Perfect!! This tip from anav SOLVED my problem which was the same of topic author's gavinyo. Thank you so much, anav !!!
I also had a dozen NAT port forwarding rules and none of them was working. I simply created this one new filter permitting "Port Forwarding" and all rules started working fine now.
I have read several blogs, forum posts, etc, and I find strange that nobody had given this tip so far:

add chain=forward action=accept comment="Allow port forwarding" /
in-interface=ether1 connection-state=new connect-nat-state=dstnat

Hi there, glad its working for you. Normally its covered by default firewall rules and when people stray from them at all, things can get messed up pretty fast.

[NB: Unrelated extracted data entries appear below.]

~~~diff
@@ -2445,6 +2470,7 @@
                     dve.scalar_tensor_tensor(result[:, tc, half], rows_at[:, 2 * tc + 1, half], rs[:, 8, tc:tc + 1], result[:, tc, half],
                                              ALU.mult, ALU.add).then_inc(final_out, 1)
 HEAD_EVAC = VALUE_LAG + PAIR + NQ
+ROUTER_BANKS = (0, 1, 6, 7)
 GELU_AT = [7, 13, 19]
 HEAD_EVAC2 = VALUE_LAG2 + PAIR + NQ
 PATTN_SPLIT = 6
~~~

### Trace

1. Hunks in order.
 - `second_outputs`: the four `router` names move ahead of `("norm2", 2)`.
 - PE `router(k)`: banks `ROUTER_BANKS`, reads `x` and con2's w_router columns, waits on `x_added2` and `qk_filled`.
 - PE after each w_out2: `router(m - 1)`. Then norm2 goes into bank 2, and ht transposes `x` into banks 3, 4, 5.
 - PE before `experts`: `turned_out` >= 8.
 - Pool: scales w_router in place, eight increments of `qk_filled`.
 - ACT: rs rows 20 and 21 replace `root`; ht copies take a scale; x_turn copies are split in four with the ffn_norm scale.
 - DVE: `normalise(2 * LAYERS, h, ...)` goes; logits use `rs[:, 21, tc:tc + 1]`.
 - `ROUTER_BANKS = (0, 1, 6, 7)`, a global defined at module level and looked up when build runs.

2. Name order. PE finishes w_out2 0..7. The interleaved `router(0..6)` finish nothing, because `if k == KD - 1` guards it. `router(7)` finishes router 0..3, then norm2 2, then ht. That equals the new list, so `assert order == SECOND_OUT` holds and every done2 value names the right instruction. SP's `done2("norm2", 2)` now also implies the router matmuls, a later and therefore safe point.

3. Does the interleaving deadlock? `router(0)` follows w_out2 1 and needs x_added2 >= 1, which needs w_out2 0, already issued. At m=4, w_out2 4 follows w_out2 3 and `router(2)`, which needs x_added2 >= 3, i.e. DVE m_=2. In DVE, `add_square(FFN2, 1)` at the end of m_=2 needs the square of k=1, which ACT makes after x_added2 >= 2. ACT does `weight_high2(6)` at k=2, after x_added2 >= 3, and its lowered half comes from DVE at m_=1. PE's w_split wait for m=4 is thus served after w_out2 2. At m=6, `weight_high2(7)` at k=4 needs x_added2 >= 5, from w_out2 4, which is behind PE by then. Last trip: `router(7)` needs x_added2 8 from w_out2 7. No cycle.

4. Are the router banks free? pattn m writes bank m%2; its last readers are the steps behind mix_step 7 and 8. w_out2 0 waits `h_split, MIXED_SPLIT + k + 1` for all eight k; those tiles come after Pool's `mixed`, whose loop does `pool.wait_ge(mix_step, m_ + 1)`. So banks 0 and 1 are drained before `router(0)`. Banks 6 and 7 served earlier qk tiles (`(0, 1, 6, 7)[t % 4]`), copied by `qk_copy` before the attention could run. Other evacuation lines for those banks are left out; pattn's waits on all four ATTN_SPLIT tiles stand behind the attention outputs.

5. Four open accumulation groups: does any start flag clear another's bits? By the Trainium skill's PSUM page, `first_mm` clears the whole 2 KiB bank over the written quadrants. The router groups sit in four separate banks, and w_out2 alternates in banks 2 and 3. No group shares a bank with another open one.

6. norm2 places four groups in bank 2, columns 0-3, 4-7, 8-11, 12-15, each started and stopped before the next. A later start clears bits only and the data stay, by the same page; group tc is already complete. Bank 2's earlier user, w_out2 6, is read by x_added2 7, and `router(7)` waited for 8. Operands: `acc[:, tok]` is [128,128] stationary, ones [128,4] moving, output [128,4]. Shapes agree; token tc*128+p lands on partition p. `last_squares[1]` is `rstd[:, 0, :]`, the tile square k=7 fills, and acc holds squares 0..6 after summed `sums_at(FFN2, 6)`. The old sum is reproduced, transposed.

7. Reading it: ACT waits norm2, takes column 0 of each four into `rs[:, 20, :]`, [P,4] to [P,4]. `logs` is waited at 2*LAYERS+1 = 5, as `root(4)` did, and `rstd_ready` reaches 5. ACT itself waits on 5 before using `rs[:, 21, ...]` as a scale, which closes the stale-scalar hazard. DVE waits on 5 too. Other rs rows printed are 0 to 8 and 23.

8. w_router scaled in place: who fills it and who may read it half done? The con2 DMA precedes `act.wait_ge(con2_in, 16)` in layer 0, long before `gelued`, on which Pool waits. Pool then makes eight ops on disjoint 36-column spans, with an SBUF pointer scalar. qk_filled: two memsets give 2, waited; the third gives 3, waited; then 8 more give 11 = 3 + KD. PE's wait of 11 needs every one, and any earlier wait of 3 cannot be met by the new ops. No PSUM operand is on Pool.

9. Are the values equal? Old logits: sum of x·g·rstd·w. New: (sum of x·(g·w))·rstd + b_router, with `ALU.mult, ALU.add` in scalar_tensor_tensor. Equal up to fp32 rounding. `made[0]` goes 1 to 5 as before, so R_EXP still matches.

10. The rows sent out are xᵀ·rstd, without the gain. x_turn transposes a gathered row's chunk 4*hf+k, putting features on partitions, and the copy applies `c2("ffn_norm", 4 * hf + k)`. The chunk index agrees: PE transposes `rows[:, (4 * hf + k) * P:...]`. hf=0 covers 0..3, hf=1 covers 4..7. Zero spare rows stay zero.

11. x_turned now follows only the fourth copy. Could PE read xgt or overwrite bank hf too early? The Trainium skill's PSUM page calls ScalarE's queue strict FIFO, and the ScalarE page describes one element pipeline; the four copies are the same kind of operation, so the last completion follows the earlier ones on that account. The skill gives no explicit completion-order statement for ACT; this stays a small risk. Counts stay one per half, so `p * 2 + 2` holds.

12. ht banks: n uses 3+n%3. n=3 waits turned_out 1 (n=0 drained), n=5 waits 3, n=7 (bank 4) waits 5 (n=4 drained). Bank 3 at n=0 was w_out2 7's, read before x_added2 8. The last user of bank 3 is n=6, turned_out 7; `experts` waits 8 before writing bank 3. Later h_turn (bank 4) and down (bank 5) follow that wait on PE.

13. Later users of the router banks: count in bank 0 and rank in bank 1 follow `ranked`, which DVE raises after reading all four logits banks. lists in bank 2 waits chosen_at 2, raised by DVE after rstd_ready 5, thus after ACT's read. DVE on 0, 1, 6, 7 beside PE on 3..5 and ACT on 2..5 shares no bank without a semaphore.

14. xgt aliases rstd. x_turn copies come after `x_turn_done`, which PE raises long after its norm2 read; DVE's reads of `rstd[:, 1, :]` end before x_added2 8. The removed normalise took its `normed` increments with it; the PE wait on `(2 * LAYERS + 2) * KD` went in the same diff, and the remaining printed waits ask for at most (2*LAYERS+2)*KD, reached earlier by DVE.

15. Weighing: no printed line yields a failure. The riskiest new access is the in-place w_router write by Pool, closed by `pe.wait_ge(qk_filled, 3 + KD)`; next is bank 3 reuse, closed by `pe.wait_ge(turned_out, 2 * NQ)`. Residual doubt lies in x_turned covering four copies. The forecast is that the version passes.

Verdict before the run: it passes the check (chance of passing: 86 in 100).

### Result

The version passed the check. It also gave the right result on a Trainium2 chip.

I have read several blogs, forum posts, etc, and I find strange that nobody had given this tip so far:

add chain=forward action=accept comment="Allow port forwarding" /
in-interface=ether1 connection-state=new connect-nat-state=dstnat

The reason might be that a similar rule has been present in factory-default firewall rules of RouterOS versions released since a few years ago, so few people bump into this issue.